И все же, для того чтобы комедия могла подняться в литературе до уровня трагедии, нужно вывести ее из узких рамок злободневной сатиры на общество, расширить и углубить ее предмет. Что такое трагедия? Изображение человека в такой ситуации, когда он должен победить или погибнуть, история извечной его борьбы с тем, что древние называли «роком». Мольер, сознательно или бессознательно стремясь уравнять комедию с трагедией и повинуясь своему по природе и сути трагическому дарованию, рисует человека в таких положениях, которые комичны только на первый взгляд, а на самом деле полны напряженного драматизма; здесь тоже властвует рок. С той лишь разницей, что мольеровский рок не божественного происхождения, следовательно, не так капризен и непостижим. Мольер его очеловечивает. Злая судьба, подстерегающая мольеровских героев, столь же неумолима, но помещается она не вовне, а внутри их. Здесь судьба — это сами безмерные человеческие заблуждения. Вот почему «Тартюф», «Дон Жуан», «Мизантроп», «Скупой», «Данден» так тесно граничат с трагедией и открывают перед традиционной комедией неведомые горизонты. Для довершения сходства Мольер обрушивается на расхожие воззрения и понятия с редкостной смелостью, совершенно не заботясь о последствиях. Его внимательный взгляд не отворачивается от мира, но все глубже погружается в созерцание самого себя. Он находит в себе самом все новые богатства, которые преобразует в поучение и развлечение зрителям. Он не просто «завербованный» писатель, он вербует все свое существо, душу и тело — и отдает их нам. Напрасно вкладывает он в уста Сострата из «Блистательных любовников» такие слова: «Принцесса! Не всякий ум способен понять тонкости этих благодетельных, так называемых таинственных наук. Существуют умы настолько грубые, что они никак не могут постигнуть то, что другие умы познают с чрезвычайной легкостью».

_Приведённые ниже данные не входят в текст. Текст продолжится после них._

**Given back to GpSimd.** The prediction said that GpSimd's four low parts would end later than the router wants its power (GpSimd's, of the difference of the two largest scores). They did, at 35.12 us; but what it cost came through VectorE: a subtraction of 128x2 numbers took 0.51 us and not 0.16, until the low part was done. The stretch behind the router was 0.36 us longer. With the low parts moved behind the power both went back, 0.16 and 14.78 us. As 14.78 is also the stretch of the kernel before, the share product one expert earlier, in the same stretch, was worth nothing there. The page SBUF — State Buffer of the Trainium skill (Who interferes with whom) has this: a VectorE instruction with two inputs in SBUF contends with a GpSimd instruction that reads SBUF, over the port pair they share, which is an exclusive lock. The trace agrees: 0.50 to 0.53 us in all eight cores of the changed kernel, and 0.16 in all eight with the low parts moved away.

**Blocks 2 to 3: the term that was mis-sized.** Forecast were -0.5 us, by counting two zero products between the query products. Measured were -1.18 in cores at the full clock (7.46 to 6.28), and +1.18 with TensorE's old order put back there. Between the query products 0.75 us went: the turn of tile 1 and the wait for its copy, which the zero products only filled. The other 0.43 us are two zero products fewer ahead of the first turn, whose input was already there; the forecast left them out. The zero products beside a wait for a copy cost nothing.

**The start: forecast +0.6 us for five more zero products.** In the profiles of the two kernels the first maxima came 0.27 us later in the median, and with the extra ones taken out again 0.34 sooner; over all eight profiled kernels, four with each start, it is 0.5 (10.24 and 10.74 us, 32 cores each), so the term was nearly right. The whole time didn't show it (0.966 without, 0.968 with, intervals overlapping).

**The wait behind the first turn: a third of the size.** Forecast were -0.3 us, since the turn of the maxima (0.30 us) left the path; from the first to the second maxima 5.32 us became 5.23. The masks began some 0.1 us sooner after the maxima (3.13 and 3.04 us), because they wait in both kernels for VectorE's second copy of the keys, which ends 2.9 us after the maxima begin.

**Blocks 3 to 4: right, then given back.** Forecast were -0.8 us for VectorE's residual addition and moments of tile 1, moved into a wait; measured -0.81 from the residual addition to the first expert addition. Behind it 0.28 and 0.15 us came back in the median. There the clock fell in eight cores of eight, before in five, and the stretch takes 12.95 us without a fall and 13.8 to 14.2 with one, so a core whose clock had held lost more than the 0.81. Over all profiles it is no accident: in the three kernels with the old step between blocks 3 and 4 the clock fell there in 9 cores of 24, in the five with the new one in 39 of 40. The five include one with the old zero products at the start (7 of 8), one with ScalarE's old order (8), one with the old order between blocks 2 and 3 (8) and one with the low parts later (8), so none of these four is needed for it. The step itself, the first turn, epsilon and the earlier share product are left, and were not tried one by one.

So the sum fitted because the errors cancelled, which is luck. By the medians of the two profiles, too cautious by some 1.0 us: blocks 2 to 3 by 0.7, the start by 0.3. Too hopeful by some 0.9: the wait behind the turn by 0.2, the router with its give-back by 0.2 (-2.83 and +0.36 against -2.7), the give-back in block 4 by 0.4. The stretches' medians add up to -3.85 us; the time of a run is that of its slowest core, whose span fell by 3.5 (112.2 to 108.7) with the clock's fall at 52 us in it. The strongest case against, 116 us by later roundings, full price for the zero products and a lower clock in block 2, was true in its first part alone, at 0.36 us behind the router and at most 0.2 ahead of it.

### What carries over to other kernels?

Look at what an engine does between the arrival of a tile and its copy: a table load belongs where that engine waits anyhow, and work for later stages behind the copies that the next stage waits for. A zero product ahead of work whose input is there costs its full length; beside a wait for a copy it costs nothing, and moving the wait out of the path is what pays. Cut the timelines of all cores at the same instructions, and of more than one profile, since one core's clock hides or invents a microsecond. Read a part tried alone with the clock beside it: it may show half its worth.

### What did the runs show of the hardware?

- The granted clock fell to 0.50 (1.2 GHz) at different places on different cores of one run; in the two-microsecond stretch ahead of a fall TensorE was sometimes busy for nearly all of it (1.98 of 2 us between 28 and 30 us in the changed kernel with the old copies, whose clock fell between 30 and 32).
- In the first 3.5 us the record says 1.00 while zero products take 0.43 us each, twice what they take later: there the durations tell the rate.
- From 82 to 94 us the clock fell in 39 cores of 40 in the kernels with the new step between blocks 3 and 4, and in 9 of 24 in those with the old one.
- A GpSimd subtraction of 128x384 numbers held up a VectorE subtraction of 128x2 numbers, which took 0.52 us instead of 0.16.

Пусть он вставляет в свои пьесы рассуждения про мораль золотой середины. Пусть он предстает беззаботным шутом, каким его и хотят видеть, хватким дельцом, конформистом чуть ли не во всяком вопросе. Все равно ясно чувствуется, что он не весь здесь, что он этим не исчерпывается. Его бунт вспыхивает не в тех или иных отдельных обстоятельствах; вся его жизнь — это скрытый от посторонних глаз, но непрестанный бунт. Он покидает свою среду по той же причине, по которой не берет себе жену из этой среды. Он вступает на презренное актерское поприще — и своим талантом и практической сноровкой превращает его в почетное и завидное занятие. Он женится на Арманде, молоденькой сестре своей старой подруги, — и за этим стоит вызов обществу и самому себе: мало ли он смеялся над старичками, вступающими в брак с юными лжепростушками! Он нападает на прециозные салоны, определяющие моду и безраздельно властвующие в литературе; на святош, образовавших партию столь могущественную, что даже Король-Солнце вынужден с нею считаться; на Факультет, хотя сам он больной человек и потому может опасаться мести лекарей. Почему же? Отправляясь от самого себя, Мольер создавал свое представление о человеке, о его возможностях, о его будущем. Все, что извращает и подавляет человеческую природу, задевает и ранит Мольера. Для него это прежде всего — безграничные и многообразные человеческие заблуждения, глупость, тщеславие, высокомерие. Человеческой природе противна тирания моды. Равно как и ханжество. И безмозглые придворные красавчики. И опасные невежды-врачи с головами, набитыми всякой заумью, а не полезными знаниями. И пороки, порождаемые развращенным обществом, — и так далее.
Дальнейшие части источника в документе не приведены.